En esta entrevista nos comparte recuerdos de su Cafayate natal, reflexiones sobre los sabores que merecen mayor reconocimiento y algunas de las experiencias que más lo marcaron durante sus recorridos por el país.

«El territorio no es solo el fondo de la escena, sino el ingrediente principal.»

Cafayate es reconocido por sus vinos, pero ¿qué otros productos, ingredientes o tradiciones gastronómicas creés que merecen una mayor visibilidad?

El maíz, sin dudas.
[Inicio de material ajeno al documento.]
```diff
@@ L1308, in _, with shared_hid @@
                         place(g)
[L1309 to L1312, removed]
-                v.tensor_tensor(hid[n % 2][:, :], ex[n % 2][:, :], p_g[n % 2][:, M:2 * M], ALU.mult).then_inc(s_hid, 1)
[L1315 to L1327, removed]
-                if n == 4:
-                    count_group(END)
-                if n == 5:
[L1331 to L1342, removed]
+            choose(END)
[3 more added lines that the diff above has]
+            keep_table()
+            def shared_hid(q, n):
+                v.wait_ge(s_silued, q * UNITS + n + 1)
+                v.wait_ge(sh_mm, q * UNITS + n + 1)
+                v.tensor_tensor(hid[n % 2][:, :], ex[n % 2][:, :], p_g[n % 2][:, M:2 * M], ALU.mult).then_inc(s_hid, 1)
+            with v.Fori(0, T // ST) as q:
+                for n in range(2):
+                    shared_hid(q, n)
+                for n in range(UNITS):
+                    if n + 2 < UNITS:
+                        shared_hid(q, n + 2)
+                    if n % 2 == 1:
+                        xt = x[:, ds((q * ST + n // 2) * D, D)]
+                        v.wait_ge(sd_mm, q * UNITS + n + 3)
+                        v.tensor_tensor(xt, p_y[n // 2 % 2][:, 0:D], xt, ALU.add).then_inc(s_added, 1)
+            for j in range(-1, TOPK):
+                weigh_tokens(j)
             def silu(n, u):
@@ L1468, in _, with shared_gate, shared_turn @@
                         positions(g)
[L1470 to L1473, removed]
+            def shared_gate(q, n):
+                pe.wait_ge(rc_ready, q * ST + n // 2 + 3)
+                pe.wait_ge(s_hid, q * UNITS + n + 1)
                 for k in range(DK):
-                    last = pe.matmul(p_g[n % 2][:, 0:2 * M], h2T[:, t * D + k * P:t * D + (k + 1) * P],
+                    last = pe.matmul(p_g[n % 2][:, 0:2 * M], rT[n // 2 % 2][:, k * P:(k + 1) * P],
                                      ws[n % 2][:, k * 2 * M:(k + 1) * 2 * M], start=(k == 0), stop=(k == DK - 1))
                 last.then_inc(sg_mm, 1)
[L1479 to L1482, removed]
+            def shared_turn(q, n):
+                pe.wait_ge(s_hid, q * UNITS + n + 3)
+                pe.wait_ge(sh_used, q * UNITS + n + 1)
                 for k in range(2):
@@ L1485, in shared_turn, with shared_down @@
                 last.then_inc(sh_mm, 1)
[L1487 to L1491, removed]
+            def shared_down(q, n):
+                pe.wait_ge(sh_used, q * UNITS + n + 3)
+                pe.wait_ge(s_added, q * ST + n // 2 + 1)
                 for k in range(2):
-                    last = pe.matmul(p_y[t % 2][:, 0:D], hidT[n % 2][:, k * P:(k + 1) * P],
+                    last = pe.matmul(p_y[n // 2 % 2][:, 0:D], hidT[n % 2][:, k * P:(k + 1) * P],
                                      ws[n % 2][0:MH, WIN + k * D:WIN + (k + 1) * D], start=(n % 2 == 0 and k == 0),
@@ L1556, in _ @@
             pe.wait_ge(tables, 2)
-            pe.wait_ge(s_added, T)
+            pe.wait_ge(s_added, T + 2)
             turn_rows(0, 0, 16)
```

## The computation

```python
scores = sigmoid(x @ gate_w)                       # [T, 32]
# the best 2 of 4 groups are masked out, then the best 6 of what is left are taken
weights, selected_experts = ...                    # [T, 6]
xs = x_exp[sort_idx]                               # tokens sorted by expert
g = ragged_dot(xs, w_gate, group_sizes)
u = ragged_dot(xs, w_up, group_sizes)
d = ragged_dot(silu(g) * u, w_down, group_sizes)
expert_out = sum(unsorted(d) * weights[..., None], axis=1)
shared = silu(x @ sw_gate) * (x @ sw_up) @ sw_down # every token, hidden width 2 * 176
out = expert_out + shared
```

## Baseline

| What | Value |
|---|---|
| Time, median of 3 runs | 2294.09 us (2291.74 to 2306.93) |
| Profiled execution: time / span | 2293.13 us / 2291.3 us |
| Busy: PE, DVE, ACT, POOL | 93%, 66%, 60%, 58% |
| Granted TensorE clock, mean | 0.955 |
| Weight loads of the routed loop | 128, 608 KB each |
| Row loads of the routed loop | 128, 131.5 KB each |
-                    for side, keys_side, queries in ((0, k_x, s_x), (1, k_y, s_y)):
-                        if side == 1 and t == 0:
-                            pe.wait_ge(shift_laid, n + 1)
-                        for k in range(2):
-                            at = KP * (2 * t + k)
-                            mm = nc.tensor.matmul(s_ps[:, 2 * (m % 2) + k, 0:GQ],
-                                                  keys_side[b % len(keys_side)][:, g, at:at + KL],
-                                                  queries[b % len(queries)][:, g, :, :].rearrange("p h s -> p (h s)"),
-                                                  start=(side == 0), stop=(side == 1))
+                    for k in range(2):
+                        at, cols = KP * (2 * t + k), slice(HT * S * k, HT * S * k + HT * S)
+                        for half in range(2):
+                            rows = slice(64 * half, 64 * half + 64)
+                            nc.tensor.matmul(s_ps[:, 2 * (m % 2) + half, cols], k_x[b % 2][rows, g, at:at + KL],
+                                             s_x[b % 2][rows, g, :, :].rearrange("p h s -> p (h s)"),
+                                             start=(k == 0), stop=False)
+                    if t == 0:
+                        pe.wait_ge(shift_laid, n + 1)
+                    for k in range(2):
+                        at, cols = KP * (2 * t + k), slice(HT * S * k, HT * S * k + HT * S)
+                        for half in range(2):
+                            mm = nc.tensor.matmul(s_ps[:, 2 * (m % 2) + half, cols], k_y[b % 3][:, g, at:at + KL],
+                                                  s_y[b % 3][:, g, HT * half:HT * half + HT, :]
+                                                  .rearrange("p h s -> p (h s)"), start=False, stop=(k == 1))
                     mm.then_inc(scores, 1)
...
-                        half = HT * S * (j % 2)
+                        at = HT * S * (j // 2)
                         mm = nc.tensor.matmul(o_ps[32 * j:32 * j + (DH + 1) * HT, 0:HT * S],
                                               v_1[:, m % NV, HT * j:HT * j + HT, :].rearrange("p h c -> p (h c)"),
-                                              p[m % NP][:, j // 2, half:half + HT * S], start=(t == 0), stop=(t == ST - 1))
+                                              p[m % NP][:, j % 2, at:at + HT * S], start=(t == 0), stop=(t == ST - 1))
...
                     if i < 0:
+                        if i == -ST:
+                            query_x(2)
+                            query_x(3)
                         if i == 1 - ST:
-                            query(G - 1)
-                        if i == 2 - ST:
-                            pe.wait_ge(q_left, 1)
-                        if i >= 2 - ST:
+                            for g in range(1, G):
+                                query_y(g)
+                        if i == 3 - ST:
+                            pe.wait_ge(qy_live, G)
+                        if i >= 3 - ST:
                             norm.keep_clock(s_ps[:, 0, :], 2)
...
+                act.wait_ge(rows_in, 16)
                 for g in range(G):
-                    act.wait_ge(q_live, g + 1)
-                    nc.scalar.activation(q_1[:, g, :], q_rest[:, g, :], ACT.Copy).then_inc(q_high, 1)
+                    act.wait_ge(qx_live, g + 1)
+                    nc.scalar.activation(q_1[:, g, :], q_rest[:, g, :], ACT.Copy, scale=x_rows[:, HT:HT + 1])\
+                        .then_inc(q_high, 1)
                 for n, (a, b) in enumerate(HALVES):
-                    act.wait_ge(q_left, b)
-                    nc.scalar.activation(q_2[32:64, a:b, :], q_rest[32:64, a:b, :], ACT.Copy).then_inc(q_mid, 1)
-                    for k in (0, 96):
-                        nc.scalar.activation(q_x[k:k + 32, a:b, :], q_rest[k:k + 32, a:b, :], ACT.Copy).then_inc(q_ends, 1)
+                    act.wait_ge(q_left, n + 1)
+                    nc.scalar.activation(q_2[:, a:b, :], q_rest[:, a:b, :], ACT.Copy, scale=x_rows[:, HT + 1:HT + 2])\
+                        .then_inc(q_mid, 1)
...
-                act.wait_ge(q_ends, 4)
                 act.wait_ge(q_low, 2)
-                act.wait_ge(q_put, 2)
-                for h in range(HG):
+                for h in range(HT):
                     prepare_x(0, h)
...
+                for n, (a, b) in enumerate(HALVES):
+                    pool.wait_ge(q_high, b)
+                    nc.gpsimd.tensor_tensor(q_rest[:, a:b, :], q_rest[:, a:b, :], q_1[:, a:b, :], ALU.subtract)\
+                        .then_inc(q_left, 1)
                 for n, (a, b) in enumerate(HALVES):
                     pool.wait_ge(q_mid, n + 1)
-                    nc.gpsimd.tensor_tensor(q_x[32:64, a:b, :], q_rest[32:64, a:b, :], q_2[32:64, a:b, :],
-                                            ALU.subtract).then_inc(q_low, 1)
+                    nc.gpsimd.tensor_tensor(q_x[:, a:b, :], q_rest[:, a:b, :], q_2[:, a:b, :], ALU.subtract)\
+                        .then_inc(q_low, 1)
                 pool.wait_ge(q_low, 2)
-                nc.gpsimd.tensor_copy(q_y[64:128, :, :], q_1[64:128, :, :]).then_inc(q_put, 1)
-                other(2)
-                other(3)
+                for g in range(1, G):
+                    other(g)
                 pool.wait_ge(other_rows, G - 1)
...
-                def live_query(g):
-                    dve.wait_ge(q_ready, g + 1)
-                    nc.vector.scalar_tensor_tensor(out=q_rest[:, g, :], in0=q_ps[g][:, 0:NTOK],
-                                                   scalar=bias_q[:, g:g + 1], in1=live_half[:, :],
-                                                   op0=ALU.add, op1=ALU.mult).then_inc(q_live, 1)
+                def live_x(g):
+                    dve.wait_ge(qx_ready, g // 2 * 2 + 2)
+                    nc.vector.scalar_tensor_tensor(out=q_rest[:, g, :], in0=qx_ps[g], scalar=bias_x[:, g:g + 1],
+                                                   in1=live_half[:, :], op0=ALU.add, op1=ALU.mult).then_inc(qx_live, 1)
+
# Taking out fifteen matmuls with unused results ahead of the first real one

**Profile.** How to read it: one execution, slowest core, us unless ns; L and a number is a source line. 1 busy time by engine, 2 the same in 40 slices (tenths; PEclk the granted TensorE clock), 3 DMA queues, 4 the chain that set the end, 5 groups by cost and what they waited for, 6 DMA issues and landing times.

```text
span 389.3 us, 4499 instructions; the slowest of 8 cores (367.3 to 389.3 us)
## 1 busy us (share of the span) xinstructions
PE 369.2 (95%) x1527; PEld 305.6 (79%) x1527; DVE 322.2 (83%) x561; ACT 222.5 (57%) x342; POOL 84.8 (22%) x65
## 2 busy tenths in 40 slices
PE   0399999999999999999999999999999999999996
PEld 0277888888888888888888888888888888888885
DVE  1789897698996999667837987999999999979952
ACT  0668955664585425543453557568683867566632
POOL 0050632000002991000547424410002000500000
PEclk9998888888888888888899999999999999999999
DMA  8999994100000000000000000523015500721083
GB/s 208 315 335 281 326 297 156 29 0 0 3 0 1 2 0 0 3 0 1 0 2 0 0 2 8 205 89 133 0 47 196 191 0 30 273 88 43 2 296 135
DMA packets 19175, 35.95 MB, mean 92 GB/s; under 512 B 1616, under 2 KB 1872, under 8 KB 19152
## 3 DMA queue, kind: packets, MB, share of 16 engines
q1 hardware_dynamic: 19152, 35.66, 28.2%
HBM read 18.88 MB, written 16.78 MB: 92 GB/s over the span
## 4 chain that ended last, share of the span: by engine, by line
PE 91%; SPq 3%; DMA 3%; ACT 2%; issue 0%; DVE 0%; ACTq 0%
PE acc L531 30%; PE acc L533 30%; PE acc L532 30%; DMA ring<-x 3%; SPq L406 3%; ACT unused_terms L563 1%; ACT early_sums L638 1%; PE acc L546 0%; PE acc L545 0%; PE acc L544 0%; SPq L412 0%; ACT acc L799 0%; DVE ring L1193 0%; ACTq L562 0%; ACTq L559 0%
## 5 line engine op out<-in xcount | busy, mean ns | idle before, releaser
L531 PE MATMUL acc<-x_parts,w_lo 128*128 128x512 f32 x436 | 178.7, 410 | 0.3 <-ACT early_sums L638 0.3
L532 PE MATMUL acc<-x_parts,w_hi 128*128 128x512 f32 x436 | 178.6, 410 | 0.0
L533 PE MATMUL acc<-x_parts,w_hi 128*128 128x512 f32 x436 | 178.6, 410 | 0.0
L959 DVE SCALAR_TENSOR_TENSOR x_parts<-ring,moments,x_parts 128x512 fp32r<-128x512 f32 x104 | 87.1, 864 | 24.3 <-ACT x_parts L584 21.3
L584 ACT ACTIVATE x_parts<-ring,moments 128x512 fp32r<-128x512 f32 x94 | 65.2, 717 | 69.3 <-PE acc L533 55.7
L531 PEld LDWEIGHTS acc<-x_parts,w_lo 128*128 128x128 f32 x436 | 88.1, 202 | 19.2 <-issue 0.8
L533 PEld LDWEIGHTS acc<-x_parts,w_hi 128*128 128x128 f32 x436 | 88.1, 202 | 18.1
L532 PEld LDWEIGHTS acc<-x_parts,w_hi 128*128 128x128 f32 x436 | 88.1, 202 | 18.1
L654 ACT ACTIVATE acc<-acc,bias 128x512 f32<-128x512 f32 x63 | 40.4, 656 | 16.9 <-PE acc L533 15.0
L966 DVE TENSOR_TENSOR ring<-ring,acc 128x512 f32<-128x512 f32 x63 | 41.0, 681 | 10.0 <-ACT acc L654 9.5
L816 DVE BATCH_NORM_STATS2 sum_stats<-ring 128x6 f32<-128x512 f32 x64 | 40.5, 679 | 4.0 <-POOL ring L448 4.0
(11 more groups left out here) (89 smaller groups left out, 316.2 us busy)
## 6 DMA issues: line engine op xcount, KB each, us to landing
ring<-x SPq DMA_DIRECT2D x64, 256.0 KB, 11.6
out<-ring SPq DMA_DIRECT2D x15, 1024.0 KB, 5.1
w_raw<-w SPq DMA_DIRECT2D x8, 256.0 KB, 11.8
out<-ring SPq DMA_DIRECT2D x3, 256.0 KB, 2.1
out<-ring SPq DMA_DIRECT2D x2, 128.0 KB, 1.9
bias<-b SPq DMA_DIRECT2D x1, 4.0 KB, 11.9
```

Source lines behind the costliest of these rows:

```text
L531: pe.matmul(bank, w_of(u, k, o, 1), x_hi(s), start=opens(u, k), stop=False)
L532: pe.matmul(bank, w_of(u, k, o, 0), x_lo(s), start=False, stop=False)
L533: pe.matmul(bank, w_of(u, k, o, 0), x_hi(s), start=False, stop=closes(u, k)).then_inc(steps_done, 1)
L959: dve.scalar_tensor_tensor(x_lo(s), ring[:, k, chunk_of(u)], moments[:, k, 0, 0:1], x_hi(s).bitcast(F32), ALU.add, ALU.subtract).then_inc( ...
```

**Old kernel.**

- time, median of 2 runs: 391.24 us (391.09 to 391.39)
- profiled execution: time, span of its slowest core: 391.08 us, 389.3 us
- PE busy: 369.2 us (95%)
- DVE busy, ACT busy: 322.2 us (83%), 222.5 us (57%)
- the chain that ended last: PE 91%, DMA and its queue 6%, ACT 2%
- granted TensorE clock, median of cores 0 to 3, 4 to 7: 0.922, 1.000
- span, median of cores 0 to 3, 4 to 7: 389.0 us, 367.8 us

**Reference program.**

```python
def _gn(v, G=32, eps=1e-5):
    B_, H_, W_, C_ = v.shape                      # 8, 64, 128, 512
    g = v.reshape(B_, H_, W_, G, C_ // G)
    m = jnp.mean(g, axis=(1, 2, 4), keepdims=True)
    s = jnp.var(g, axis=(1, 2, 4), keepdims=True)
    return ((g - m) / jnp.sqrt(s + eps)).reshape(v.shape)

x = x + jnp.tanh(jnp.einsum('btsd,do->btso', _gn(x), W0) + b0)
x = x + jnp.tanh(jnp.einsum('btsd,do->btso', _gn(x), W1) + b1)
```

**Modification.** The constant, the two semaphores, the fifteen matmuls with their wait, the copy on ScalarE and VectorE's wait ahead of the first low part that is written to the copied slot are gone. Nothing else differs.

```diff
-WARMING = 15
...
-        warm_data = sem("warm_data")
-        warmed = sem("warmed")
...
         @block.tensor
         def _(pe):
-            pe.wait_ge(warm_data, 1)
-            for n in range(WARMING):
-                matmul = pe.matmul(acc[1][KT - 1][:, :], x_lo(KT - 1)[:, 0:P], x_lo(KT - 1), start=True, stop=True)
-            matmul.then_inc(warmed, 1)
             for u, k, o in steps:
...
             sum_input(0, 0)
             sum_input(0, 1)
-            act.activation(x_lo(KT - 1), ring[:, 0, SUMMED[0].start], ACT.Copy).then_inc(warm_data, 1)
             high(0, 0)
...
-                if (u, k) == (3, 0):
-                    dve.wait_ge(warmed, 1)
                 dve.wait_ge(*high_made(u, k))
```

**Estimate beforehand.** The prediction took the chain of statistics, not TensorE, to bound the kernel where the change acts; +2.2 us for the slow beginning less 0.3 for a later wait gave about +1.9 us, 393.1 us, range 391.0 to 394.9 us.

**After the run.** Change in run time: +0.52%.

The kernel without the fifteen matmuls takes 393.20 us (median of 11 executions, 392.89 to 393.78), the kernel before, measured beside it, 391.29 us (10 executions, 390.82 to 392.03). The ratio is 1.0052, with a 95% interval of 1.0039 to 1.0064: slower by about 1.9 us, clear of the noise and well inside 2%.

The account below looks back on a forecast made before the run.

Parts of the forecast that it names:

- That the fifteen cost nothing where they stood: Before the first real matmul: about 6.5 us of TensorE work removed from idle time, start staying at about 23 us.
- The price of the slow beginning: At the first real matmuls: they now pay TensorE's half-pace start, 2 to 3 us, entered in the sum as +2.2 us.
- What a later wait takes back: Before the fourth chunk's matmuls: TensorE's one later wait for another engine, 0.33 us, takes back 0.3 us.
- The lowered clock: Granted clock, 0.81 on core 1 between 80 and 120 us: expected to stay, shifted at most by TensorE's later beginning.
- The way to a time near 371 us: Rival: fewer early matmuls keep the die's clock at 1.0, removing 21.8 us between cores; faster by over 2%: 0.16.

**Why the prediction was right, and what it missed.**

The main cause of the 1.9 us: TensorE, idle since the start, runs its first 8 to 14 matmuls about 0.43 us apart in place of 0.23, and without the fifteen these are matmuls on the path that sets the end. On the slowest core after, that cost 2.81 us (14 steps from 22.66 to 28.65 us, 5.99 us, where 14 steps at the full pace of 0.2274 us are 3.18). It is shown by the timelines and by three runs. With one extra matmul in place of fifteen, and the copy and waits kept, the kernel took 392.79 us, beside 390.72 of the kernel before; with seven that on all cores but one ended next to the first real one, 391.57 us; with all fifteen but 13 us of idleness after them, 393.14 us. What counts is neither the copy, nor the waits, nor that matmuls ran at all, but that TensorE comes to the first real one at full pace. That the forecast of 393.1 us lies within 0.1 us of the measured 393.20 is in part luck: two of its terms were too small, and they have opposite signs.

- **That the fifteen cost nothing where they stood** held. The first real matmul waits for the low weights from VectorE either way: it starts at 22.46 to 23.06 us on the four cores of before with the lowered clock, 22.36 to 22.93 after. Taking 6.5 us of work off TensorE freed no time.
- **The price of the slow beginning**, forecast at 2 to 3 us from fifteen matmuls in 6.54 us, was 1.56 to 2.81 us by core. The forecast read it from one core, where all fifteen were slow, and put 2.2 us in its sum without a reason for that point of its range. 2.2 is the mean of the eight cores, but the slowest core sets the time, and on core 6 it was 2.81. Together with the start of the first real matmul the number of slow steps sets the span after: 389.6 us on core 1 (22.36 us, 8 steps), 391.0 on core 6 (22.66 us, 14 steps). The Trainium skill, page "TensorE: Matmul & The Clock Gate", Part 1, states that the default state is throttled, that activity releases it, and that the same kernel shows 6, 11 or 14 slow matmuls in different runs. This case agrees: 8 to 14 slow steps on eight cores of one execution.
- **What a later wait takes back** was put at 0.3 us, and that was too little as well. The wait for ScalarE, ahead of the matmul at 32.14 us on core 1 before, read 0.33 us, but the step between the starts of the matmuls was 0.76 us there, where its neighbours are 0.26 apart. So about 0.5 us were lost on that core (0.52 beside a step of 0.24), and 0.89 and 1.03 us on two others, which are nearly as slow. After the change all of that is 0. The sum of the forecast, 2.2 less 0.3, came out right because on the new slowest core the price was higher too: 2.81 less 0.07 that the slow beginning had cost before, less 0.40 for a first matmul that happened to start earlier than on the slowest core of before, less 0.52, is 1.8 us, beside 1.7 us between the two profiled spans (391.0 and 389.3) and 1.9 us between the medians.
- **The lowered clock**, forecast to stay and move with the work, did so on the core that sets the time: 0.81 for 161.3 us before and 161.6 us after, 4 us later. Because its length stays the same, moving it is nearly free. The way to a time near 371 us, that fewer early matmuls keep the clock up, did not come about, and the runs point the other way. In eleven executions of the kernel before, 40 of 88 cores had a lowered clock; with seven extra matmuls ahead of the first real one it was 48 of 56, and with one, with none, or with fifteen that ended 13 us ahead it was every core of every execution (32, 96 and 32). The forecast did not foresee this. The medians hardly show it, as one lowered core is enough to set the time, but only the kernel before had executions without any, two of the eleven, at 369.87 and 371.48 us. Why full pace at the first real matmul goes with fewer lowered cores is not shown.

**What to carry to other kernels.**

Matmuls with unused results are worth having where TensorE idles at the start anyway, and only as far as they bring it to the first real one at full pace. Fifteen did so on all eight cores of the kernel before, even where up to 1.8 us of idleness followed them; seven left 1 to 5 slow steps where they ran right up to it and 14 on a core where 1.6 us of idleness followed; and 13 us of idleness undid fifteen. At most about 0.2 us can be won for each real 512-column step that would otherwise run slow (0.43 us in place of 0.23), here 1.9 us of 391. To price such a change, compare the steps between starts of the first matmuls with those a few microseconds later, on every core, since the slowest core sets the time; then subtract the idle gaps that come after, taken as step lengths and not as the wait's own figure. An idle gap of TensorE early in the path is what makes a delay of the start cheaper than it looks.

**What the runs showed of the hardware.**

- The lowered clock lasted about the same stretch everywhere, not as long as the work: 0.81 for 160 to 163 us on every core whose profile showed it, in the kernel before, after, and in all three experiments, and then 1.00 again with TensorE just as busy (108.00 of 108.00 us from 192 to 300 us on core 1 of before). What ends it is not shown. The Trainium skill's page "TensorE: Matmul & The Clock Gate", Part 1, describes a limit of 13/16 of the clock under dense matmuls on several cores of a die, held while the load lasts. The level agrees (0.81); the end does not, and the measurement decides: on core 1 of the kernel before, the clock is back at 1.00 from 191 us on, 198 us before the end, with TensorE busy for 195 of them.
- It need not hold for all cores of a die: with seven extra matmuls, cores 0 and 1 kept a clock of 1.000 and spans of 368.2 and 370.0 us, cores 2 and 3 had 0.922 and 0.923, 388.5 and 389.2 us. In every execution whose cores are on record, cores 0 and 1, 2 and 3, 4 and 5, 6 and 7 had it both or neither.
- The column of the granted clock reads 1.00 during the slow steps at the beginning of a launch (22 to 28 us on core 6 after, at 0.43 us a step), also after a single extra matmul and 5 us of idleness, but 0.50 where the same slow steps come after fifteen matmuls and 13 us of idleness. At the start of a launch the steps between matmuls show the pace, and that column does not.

Es un ingrediente central en toda la cocina del noroeste y todavía no tiene el reconocimiento que merece fuera de la región.
Y después hay todo un universo de bebidas fermentadas ancestrales que están casi invisibilizadas: la aloja o la chicha, que se hace con algarroba o con maíz; la añapa, una bebida fría de algarroba dulce que se toma en verano y que para mí es uno de los sabores más puros del NOA.

Son preparaciones con siglos de historia que sobreviven en las comunidades pero que casi no aparecen en los circuitos gastronómicos formales. Merecen estar en la conversación y merecen respeto.


Después de recorrer tantas regiones del país, ¿qué descubriste sobre la identidad gastronómica argentina que más te sorprendió?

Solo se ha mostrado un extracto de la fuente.